As for study design, we designed four questionnaires to evaluate the subjective feelings of respondents before and after training and on different training tools, as well as their confidence and willingness to use a direct ophthalmoscope in future work. We also compared undergraduates’ tendencies for different learning purposes, and offered suggestions on learning sequences. Self-reporting questionnaires provide valuable insights into participants’ subjective perceptions, feedback, and satisfaction with course content and training methods [51]. These assessments shed light on the training’s potential benefits in enhancing learners’ skills and self-assurance, allowing us to optimize the program accordingly for a more engaging learning experience. In our study, we have implemented multiple strategies to mitigate potential biases. Firstly, random group assignment was employed to ensure balanced representation in each training group, minimizing selection bias. Secondly, we crafted unbiased survey questions to prevent information bias. Moreover, measures such as respondent anonymity, blind data entry, and analysis were implemented to mitigate response and observer bias during data processing. While we acknowledge the limitations of self-reporting, we have taken meticulous steps to enhance the validity and reliability of our findings within the scope of our study’s constraints.

However, it is essential to establish more objective evaluation indicators, such as written exams and scenario simulation assessments, to effectively measure the enhancement of participants’ theoretical knowledge and practical skills resulting from the utilization of various training methodologies. Additionally, for evaluating the effectiveness of the Kirkpatrick model’s third and fourth levels, long-term observations will be required to assess the participants’ skills and performance in their daily clinical practices. While we acknowledge the current limitations, it is also essential to conduct further research by integrating feedback from both supervising physicians and patients to achieve a comprehensive understanding of the training outcomes in clinical settings.
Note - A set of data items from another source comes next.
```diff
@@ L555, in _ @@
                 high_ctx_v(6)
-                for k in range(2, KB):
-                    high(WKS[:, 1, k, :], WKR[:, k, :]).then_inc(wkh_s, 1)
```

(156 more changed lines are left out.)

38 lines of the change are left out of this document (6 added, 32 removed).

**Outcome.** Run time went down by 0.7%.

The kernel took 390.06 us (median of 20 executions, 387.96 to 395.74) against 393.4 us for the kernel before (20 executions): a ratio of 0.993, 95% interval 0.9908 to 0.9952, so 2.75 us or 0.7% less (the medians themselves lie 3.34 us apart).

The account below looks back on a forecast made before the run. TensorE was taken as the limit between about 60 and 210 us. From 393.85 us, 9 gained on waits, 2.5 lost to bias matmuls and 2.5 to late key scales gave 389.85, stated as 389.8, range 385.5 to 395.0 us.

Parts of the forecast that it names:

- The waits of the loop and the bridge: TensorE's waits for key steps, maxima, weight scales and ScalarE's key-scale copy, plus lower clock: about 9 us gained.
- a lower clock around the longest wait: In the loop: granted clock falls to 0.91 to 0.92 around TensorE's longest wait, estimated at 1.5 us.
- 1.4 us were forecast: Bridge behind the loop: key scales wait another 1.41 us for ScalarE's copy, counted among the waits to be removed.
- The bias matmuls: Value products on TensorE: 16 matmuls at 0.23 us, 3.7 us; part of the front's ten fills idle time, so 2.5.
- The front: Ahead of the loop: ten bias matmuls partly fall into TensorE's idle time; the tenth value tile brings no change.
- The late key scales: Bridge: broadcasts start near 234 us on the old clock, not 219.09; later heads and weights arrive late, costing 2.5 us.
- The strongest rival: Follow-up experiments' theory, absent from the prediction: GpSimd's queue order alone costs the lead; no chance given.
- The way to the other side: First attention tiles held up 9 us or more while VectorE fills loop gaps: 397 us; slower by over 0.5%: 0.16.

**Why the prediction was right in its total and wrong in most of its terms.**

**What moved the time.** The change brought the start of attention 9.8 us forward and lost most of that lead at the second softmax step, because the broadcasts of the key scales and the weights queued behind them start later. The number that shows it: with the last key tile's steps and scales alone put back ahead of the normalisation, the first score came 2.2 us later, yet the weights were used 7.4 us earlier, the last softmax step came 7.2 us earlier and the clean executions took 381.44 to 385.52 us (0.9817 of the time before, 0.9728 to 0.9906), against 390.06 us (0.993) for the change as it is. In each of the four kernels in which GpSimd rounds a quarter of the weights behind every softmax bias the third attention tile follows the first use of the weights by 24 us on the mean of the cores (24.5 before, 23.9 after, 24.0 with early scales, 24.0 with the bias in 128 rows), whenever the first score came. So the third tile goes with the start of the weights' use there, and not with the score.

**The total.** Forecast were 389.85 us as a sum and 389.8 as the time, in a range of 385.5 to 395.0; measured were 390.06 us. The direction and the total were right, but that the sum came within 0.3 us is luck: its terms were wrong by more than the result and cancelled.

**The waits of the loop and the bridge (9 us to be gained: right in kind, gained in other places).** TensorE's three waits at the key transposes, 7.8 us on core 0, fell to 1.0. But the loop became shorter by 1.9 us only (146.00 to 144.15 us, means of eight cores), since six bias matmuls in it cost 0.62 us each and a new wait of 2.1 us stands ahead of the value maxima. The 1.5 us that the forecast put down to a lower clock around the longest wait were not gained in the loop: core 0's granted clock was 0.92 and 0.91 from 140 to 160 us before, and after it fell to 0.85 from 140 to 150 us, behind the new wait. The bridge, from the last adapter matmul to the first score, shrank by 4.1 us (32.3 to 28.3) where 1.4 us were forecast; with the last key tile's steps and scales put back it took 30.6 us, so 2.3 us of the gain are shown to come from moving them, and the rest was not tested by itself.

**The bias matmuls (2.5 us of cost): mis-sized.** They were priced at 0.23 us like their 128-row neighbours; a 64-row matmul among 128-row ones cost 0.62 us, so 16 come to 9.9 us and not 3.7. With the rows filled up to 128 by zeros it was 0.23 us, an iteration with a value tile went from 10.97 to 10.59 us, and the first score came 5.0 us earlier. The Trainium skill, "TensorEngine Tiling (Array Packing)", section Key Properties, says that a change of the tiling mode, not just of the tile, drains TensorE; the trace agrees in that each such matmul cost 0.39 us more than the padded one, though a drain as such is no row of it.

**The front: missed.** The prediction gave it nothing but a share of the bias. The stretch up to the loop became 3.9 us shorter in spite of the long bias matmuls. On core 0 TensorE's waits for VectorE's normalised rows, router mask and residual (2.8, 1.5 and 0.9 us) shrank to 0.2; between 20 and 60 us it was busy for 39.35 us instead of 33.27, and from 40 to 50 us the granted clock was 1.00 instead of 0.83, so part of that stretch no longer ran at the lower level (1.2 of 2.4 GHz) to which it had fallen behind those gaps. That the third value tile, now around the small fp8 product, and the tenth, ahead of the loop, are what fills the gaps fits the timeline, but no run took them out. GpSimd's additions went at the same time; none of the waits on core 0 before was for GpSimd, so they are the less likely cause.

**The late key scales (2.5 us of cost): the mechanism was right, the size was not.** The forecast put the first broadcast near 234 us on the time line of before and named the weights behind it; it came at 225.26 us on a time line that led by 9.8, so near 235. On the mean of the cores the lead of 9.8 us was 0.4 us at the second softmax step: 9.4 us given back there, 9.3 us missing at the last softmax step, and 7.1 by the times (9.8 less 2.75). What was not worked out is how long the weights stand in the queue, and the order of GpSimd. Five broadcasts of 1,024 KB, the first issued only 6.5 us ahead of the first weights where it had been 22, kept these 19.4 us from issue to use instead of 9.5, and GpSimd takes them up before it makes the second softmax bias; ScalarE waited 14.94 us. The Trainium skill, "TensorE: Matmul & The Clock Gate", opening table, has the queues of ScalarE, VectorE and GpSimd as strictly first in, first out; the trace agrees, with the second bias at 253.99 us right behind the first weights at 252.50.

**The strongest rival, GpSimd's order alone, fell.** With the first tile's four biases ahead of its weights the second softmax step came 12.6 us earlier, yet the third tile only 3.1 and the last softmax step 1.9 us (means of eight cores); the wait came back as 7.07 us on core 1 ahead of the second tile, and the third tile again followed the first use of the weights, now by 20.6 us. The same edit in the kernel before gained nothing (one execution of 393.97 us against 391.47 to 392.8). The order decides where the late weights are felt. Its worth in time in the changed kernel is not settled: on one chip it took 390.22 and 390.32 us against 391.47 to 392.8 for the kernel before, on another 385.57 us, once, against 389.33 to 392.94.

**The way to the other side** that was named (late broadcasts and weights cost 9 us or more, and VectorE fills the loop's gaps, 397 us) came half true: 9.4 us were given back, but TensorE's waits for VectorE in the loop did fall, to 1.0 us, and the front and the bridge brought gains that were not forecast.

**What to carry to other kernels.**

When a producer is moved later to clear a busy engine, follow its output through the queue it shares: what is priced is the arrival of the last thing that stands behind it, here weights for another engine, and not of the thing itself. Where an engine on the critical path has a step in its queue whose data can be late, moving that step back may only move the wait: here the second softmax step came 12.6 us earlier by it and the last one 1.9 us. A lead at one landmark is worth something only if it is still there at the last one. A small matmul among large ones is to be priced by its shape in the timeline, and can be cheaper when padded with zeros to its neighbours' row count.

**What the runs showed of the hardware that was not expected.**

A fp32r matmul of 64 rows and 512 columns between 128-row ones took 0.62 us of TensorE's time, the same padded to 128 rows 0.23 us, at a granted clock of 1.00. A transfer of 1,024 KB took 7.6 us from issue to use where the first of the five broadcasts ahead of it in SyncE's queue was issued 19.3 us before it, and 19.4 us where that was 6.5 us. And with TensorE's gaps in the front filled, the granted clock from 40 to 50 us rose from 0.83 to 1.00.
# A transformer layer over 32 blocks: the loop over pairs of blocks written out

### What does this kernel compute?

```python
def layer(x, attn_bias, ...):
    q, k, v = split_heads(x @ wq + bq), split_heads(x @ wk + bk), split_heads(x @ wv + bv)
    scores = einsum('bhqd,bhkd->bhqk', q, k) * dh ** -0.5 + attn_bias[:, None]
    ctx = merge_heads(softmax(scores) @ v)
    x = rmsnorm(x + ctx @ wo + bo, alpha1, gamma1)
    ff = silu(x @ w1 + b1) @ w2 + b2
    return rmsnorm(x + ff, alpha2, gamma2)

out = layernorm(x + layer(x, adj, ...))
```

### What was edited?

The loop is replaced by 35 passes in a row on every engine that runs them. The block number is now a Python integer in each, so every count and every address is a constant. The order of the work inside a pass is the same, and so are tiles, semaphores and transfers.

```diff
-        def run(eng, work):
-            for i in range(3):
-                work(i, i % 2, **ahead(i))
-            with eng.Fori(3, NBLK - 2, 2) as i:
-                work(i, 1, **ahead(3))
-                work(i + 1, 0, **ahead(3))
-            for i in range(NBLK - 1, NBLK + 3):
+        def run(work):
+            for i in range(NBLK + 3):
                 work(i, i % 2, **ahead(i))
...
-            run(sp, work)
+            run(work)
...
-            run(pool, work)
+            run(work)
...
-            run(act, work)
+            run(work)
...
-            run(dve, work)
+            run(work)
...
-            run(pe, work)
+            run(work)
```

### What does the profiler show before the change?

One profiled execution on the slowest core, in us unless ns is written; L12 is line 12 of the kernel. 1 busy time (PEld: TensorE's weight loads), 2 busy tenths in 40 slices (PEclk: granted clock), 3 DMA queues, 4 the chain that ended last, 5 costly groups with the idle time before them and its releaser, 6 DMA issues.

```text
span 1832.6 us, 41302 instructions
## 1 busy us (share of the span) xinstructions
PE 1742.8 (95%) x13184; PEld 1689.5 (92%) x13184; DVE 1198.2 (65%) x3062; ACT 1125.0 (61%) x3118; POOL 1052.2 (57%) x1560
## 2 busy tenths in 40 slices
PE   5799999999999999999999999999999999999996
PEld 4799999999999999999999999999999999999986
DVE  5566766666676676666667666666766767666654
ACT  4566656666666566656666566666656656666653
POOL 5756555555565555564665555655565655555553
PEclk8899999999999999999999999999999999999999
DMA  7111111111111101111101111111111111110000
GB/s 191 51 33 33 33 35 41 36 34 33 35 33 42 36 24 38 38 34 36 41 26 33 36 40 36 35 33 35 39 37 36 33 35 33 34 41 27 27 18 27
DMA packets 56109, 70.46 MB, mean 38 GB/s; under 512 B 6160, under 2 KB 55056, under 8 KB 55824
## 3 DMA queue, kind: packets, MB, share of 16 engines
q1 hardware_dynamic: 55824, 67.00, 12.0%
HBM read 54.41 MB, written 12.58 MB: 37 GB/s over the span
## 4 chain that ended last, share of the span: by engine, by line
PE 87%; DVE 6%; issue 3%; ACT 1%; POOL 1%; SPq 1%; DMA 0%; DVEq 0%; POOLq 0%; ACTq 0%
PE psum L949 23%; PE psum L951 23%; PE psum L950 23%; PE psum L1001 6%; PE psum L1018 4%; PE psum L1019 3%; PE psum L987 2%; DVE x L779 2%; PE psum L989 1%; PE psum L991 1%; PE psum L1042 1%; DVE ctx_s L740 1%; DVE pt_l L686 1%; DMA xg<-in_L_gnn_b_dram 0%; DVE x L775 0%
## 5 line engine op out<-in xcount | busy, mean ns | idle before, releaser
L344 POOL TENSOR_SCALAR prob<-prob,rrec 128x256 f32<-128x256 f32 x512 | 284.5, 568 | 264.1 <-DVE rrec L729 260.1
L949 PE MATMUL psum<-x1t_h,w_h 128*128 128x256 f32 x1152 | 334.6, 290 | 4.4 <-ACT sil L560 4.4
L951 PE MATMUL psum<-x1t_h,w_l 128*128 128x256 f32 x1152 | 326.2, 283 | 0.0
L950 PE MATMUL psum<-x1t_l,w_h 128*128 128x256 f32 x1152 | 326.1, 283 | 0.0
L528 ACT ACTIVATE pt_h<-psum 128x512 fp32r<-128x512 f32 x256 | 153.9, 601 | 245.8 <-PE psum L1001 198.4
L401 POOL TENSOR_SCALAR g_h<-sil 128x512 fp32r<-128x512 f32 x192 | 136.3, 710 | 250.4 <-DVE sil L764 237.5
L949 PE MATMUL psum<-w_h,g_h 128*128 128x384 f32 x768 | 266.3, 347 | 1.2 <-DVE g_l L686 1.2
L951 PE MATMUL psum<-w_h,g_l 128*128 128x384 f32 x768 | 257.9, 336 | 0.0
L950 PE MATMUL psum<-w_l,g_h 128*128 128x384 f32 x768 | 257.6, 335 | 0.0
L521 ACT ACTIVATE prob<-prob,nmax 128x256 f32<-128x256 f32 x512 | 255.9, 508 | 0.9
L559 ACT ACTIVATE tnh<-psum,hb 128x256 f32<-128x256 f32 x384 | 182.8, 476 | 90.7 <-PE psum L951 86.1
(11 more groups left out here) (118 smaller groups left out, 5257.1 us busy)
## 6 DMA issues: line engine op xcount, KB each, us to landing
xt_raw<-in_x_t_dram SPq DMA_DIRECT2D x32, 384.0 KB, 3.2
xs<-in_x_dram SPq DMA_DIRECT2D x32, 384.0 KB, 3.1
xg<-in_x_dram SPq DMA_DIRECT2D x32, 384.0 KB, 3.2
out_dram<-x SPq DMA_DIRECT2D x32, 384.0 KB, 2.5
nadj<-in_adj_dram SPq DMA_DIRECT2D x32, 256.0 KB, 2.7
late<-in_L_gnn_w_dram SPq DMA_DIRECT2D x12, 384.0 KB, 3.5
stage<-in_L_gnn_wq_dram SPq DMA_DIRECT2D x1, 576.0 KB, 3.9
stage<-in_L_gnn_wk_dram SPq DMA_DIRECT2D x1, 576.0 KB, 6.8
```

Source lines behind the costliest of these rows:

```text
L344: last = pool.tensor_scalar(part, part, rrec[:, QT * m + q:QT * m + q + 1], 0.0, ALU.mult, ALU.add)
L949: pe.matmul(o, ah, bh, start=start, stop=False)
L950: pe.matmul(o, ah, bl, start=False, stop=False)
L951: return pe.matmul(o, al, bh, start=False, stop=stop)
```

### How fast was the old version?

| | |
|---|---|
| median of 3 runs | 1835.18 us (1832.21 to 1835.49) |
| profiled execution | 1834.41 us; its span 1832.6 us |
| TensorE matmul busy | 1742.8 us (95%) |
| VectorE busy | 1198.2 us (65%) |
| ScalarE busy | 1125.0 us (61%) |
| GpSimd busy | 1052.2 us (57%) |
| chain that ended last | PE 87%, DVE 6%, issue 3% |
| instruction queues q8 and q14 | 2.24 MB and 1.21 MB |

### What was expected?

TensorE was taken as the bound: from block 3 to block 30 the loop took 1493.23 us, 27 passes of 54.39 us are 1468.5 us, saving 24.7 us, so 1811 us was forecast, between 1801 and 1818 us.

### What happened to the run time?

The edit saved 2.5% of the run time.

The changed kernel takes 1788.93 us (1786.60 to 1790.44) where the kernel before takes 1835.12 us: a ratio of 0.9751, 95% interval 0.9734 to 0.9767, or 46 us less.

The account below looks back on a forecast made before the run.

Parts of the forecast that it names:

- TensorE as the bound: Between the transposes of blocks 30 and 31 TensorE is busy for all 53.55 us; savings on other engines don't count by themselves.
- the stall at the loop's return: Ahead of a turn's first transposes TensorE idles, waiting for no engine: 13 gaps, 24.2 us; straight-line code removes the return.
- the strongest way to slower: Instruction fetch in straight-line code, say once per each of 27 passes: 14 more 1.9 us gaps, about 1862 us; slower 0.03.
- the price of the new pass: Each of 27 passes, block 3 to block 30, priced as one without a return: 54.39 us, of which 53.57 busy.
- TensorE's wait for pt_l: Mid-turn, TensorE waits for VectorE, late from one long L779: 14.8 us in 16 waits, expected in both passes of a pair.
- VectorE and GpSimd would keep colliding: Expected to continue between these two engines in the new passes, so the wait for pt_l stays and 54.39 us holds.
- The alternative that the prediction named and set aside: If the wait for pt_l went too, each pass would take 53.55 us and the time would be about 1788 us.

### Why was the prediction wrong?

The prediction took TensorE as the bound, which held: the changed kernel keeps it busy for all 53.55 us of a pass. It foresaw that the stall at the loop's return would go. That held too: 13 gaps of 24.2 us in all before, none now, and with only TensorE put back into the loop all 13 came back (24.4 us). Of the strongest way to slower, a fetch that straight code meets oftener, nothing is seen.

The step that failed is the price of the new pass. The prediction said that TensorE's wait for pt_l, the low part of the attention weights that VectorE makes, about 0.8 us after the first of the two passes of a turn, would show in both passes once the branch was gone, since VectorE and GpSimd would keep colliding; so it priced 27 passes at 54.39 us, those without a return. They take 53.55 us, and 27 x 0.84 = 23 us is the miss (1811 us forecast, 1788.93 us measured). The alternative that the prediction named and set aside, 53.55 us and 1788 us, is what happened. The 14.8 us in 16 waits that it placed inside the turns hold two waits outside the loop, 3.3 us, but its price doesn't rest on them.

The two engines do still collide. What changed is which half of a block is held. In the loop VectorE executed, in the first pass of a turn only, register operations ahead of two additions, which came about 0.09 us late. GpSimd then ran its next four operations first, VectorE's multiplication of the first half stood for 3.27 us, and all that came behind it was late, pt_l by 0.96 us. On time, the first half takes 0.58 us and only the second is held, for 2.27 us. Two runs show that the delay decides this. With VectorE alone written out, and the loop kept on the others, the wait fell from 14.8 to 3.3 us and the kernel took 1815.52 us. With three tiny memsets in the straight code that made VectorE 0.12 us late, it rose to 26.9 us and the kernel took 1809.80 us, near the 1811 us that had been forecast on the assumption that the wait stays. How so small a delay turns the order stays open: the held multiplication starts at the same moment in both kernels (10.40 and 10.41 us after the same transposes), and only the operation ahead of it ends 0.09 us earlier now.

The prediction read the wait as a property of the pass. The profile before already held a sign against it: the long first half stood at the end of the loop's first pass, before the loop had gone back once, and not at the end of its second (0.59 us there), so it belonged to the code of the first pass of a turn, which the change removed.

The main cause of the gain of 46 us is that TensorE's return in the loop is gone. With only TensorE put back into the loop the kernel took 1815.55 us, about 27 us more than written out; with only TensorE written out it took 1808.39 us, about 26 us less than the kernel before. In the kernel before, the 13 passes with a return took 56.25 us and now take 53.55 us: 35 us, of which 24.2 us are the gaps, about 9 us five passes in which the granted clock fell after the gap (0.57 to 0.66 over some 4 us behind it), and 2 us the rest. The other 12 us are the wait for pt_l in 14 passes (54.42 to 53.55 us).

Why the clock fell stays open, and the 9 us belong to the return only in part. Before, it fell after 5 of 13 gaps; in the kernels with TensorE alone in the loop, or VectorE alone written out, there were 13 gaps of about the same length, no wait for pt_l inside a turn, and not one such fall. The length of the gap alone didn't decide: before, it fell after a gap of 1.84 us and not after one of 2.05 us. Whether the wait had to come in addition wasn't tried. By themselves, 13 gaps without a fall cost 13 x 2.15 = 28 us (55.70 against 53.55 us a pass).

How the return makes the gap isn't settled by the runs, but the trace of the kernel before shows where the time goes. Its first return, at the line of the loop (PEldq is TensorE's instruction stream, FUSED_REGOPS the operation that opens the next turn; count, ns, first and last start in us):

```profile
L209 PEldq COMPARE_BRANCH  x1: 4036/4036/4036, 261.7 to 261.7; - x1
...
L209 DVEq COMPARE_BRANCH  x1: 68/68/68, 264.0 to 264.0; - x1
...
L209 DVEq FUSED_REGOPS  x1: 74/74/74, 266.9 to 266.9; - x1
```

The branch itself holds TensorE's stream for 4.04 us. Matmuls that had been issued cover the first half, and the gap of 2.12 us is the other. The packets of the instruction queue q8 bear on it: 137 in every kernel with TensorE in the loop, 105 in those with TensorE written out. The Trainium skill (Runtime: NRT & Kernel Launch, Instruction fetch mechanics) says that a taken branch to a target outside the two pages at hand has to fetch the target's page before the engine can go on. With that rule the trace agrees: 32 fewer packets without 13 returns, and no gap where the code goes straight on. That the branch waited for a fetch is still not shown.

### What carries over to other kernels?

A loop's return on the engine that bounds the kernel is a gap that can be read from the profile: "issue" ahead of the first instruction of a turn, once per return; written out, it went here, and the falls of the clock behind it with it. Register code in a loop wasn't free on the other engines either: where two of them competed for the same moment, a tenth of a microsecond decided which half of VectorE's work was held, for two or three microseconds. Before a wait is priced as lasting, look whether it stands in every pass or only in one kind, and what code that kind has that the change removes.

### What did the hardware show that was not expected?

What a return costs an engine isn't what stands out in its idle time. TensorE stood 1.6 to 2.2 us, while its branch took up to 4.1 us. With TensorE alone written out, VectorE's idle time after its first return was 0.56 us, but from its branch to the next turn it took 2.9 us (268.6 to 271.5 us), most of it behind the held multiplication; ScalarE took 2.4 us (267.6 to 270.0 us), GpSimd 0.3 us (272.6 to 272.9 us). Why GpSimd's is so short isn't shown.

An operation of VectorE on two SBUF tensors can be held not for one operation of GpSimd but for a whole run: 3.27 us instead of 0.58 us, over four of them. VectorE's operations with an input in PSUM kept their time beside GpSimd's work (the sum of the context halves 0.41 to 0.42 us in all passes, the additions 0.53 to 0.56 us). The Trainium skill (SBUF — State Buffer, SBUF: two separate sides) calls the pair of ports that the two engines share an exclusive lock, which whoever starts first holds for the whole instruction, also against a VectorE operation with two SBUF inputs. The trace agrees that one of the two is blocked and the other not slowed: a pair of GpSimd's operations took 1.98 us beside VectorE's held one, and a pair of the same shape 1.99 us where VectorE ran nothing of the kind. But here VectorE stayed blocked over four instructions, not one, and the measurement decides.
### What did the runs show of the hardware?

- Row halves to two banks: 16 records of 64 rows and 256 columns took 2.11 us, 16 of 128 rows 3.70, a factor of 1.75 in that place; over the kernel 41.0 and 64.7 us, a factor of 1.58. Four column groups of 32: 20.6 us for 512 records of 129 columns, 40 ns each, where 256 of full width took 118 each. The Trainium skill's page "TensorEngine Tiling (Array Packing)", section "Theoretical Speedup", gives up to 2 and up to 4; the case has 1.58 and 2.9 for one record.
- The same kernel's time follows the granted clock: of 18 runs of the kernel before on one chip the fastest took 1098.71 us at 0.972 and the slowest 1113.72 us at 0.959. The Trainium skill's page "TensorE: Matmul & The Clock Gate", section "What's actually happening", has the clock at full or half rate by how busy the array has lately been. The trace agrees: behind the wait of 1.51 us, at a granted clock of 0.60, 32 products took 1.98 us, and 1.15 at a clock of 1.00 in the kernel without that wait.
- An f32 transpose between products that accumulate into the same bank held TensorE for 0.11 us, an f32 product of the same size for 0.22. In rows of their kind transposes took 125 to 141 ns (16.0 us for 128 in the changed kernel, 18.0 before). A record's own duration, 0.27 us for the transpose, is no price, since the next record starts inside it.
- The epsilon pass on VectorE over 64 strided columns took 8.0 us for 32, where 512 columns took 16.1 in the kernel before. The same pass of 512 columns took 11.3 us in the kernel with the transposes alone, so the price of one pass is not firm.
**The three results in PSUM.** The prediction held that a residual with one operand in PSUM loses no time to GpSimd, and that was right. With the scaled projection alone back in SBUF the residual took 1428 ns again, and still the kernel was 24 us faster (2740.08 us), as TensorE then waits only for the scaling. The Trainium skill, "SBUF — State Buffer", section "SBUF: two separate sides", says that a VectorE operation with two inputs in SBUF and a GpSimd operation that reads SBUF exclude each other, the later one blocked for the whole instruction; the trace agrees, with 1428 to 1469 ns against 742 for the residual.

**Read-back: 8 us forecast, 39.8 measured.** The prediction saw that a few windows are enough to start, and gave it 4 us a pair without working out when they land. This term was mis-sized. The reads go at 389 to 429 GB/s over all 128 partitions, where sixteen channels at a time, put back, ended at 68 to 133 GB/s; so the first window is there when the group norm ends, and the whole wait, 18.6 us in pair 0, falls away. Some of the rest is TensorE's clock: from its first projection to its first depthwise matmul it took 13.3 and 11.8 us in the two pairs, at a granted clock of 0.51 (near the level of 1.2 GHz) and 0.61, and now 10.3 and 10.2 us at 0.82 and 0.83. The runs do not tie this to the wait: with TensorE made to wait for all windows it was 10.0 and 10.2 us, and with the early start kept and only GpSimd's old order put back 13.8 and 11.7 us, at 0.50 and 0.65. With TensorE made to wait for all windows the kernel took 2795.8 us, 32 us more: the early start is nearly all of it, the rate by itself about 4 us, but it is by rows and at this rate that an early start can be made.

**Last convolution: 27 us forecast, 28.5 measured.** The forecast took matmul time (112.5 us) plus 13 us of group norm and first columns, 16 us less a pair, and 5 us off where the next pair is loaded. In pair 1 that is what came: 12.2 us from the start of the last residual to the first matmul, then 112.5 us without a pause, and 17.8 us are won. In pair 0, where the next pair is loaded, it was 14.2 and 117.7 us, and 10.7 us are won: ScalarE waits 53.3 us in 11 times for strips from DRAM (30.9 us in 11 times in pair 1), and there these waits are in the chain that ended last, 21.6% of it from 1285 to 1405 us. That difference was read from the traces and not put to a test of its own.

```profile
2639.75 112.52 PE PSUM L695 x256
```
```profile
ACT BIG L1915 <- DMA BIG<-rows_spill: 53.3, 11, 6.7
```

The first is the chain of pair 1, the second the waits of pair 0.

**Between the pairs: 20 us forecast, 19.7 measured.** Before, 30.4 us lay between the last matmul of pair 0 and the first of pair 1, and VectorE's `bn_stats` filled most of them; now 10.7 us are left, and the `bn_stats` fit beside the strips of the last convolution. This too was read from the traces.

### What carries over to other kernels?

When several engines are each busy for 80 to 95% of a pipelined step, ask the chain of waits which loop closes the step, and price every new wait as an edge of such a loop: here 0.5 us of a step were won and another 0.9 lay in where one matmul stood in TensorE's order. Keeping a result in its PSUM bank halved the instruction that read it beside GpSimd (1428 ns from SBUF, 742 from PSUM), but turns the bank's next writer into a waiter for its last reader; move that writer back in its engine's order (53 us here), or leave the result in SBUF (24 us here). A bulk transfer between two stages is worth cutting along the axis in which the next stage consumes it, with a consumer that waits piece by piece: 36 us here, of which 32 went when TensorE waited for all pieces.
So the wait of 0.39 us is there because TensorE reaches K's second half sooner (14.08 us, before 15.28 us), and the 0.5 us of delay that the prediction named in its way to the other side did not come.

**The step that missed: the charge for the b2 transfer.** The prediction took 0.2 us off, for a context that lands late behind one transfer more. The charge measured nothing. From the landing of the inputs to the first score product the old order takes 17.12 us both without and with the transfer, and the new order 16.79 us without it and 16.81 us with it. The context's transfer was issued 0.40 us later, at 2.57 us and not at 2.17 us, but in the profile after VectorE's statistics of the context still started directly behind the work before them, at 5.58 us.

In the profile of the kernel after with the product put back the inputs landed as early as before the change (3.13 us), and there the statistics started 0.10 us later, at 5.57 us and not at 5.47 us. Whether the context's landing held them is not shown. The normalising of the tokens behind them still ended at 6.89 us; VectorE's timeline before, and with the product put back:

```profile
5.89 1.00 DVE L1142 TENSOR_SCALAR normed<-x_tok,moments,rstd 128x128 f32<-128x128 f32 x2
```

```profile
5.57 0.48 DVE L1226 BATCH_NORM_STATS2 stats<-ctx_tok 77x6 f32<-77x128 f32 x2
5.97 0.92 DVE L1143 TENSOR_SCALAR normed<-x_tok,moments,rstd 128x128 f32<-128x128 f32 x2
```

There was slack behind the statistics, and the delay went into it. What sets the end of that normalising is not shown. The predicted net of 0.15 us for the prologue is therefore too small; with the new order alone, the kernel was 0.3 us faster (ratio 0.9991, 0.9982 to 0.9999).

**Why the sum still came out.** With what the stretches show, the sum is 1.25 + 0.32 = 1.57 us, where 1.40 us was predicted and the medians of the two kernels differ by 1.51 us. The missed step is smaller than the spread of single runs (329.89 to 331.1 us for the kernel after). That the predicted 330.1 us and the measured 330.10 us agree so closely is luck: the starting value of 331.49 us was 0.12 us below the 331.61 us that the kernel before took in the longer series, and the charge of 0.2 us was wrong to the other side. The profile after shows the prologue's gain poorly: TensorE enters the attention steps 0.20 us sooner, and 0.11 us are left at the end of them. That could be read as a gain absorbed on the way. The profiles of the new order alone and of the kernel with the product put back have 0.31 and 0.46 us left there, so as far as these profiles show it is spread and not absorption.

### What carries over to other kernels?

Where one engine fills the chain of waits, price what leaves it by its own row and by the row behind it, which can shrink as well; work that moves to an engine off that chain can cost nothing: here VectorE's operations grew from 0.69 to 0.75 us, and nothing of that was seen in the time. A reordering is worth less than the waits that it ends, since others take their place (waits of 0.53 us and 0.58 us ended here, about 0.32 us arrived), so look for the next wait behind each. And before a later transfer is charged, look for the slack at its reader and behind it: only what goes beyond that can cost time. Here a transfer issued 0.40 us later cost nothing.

Recognizing this, we are planning a follow-up study that will address these concerns by focusing on specialized physicians who have undergone the training and gathering insights from experienced providers or faculty regarding the Eyesi. This subsequent research will encompass a more comprehensive assessment, including evaluation by teachers in clinical practice and a blinded evaluation methodology. Furthermore, before commencing further research, we will validate the psychometrics of our questionnaires and further refine them to better meet our survey needs.

In general, the Eyesi has shown potential advantages over the traditional direct ophthalmoscope in fundus observation, operational practice, and theoretical learning. Its user-friendly interface and intuitive design indicate it might effectively assist medical students acquiring fundus examination skills during clinical training. The positive reception of the Eyesi by most undergraduates suggests it could be a valuable contribution to ophthalmic preclinical training. This may help promote the use of the direct ophthalmoscope in primary medical institutions and, as a result, contribute to facilitating the early screening and diagnosis of retinal diseases, and aid in evaluating retinal microvascular abnormalities among patients with systemic diseases. This, in turn, has the potential to reduce healthcare costs and preserve medical resources.